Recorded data
>>>>>
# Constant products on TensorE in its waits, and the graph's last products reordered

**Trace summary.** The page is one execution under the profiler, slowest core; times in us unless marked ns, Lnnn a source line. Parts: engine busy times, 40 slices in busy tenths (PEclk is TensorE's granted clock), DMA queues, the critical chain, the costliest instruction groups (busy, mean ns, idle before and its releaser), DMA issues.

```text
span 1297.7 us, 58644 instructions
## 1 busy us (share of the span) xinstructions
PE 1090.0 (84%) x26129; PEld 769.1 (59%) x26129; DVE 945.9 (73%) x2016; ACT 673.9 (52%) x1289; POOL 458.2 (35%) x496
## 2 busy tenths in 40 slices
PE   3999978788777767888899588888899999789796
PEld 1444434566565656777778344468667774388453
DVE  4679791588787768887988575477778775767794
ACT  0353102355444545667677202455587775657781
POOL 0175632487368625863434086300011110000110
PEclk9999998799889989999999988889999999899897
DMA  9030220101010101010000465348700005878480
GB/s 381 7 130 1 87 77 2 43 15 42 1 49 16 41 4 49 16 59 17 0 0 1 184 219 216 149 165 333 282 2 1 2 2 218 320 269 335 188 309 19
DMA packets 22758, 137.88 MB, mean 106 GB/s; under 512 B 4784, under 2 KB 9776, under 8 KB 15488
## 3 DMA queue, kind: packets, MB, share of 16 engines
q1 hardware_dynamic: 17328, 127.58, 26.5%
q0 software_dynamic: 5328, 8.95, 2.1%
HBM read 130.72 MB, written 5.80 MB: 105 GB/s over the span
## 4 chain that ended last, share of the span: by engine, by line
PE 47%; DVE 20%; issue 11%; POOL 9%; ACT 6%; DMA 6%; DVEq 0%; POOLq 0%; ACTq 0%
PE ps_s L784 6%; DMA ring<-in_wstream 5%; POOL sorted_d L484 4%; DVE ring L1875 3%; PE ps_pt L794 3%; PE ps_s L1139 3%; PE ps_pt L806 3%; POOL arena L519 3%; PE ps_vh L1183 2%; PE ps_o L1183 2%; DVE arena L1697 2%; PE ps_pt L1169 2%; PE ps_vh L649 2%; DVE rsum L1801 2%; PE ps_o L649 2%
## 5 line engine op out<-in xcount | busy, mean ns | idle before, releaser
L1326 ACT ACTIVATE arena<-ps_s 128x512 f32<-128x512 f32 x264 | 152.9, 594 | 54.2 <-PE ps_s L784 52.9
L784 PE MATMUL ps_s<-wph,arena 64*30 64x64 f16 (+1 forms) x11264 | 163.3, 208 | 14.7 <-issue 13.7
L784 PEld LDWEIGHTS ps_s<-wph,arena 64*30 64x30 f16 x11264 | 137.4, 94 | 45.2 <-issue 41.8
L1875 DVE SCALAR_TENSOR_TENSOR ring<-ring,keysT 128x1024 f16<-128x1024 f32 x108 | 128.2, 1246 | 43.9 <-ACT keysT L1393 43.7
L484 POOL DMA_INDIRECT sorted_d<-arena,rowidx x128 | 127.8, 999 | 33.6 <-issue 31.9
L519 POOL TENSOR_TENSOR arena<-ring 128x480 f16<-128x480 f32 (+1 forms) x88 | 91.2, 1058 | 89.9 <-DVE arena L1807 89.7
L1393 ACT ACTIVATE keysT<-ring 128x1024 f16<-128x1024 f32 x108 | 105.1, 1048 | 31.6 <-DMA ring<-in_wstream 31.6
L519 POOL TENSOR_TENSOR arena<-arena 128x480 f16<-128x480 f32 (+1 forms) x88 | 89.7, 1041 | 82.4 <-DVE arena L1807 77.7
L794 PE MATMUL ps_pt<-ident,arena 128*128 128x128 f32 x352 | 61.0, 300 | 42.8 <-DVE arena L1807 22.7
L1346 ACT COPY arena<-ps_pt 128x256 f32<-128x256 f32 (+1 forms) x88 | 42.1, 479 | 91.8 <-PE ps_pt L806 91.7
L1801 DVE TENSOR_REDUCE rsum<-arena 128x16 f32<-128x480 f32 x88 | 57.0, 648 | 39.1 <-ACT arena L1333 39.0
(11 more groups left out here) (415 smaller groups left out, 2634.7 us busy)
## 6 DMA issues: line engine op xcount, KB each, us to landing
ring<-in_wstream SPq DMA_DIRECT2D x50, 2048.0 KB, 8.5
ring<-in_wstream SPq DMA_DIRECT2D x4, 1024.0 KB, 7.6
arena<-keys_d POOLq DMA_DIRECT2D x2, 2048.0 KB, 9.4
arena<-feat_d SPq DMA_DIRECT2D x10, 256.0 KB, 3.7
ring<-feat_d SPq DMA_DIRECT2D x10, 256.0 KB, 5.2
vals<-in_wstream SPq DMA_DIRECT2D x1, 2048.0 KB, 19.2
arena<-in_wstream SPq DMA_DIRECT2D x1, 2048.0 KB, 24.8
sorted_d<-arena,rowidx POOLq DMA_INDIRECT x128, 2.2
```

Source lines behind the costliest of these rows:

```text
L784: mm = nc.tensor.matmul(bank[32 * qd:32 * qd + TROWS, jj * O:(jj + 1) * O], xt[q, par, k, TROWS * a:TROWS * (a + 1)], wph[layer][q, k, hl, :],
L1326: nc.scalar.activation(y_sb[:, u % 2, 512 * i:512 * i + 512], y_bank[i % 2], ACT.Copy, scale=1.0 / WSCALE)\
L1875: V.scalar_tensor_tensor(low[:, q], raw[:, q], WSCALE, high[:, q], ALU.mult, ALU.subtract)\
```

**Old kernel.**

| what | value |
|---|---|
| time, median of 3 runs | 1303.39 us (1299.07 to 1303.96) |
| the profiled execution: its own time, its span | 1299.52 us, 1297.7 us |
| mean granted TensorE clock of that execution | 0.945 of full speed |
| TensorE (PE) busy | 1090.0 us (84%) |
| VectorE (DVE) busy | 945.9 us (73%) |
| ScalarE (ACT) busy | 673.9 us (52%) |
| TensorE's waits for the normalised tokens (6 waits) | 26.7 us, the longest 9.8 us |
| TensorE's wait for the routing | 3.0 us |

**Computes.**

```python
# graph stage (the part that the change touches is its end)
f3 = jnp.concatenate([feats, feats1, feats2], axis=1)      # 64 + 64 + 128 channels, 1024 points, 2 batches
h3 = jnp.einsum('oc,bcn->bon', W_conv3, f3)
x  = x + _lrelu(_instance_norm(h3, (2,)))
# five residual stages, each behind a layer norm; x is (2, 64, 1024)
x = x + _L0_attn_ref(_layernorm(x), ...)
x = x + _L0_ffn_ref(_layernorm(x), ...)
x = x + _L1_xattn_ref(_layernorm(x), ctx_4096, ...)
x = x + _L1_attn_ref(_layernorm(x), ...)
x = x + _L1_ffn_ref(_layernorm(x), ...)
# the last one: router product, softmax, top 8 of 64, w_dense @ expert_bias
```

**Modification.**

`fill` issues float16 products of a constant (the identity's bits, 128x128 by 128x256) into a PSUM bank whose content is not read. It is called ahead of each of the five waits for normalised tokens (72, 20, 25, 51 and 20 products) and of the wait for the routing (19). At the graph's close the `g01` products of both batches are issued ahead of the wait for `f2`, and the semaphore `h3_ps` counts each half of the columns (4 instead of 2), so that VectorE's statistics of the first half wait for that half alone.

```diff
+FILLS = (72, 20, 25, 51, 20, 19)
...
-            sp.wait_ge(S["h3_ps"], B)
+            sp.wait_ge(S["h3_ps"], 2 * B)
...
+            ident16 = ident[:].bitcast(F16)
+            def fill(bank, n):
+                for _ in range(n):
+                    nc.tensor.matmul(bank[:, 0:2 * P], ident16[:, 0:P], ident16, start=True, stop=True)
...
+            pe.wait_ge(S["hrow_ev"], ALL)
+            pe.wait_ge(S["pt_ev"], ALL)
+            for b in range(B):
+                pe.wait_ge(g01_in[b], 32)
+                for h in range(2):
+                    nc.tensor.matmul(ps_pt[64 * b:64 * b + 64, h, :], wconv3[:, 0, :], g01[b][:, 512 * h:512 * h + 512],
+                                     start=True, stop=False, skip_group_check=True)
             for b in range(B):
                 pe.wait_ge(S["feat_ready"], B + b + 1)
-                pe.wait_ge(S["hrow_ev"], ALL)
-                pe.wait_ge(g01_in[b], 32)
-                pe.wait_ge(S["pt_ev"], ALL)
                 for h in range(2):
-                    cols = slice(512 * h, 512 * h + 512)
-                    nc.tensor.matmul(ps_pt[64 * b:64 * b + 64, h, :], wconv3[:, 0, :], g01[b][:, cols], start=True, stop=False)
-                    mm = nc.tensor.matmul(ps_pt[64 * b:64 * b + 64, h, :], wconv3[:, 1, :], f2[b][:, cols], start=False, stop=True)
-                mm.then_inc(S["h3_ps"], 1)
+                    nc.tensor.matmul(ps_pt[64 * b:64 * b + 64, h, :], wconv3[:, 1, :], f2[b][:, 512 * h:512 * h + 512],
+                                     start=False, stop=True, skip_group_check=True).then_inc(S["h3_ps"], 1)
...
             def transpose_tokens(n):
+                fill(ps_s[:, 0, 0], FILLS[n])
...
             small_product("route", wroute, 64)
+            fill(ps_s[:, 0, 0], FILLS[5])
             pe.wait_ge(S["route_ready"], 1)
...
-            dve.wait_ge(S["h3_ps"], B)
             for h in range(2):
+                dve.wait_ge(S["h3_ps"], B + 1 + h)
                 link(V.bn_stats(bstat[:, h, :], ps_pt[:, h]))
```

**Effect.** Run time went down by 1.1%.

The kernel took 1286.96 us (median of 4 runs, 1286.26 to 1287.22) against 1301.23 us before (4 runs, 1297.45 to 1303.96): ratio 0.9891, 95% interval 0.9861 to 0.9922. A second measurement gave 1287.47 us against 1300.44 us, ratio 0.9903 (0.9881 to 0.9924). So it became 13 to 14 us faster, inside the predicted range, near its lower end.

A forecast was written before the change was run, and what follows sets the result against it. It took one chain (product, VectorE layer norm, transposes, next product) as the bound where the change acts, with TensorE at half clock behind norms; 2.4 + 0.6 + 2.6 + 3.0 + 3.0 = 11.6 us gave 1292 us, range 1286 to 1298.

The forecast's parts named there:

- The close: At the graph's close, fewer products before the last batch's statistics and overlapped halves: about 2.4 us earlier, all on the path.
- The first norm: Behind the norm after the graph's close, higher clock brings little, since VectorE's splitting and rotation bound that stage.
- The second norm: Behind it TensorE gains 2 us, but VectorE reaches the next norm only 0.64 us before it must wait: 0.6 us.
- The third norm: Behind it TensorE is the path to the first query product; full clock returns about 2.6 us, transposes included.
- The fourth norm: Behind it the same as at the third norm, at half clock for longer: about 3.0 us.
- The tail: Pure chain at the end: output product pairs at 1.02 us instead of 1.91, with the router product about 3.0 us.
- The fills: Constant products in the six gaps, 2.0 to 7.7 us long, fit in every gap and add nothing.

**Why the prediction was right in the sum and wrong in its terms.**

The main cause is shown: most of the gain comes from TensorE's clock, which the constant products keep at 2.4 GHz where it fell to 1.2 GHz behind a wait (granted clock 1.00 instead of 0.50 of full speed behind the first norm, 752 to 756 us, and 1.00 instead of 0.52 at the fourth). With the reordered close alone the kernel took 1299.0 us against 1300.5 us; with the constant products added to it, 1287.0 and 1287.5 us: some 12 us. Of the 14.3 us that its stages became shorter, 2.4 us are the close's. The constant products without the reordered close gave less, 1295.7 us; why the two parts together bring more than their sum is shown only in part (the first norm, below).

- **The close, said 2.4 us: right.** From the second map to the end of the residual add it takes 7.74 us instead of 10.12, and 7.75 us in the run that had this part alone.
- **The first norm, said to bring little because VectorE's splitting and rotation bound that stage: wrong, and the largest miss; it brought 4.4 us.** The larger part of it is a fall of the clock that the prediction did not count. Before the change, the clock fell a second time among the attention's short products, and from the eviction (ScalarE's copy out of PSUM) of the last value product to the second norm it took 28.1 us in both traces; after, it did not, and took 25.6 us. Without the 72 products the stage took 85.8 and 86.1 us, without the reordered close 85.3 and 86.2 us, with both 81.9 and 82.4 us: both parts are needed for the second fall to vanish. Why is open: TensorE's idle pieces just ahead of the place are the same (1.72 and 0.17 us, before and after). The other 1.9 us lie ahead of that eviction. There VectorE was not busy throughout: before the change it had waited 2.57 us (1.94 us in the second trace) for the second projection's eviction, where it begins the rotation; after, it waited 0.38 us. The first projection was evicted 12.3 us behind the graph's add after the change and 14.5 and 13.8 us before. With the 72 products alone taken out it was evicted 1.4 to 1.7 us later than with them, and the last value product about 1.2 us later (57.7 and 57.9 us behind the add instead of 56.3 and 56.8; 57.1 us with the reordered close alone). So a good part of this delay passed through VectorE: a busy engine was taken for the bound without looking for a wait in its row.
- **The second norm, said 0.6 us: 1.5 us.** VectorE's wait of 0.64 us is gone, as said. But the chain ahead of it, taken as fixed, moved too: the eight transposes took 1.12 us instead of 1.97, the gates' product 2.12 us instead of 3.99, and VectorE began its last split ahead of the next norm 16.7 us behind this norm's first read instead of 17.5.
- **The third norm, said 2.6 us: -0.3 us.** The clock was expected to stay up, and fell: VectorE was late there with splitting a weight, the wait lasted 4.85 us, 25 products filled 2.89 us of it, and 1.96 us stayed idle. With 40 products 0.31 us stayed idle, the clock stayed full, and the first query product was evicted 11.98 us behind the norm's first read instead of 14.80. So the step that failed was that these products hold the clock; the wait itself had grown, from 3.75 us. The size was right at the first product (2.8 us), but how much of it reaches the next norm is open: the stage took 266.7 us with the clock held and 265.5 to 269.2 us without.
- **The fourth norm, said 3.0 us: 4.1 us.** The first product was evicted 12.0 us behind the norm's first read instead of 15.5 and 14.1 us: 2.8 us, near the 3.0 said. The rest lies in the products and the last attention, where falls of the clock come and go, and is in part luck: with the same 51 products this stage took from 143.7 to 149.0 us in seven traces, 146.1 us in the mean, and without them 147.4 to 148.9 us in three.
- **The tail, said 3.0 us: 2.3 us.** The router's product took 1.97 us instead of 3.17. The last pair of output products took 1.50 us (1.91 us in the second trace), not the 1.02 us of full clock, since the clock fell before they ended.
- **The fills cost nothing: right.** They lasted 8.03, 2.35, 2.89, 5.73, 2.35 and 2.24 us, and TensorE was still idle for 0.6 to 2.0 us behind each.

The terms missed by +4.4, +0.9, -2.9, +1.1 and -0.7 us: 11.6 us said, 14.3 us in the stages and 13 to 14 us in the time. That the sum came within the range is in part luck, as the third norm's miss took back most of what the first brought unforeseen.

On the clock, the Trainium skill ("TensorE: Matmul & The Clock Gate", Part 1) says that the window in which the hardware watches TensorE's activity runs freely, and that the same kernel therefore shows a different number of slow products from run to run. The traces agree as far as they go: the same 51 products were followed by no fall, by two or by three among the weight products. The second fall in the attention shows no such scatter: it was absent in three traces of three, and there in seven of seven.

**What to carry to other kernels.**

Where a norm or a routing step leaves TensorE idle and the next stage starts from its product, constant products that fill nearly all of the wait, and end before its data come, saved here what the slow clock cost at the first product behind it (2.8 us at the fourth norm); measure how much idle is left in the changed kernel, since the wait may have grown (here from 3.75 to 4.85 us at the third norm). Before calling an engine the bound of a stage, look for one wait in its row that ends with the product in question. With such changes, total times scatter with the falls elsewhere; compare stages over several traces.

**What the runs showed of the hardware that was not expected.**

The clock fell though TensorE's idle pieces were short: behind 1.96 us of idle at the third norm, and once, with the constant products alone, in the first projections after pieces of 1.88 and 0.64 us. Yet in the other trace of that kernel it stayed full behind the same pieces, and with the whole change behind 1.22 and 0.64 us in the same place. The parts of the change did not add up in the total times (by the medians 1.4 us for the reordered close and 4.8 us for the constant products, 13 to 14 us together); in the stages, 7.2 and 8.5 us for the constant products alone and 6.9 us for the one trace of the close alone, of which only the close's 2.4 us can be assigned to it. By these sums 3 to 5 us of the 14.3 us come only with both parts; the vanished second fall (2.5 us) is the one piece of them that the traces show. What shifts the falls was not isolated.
<<<<<
Will you return exactly the lines above from the one with "- The fills: Constant" down to the one with "The main cause", counting both as part of the range?

- The fills: Constant products in the six gaps, 2.0 to 7.7 us long, fit in every gap and add nothing.

**Why the prediction was right in the sum and wrong in its terms.**

The main cause is shown: most of the gain comes from TensorE's clock, which the constant products keep at 2.4 GHz where it fell to 1.2 GHz behind a wait (granted clock 1.00 instead of 0.50 of full speed behind the first norm, 752 to 756 us, and 1.00 instead of 0.52 at the fourth). With the reordered close alone the kernel took 1299.0 us against 1300.5 us; with the constant products added to it, 1287.0 and 1287.5 us: some 12 us. Of the 14.3 us that its stages became shorter, 2.4 us are the close's. The constant products without the reordered close gave less, 1295.7 us; why the two parts together bring more than their sum is shown only in part (the first norm, below).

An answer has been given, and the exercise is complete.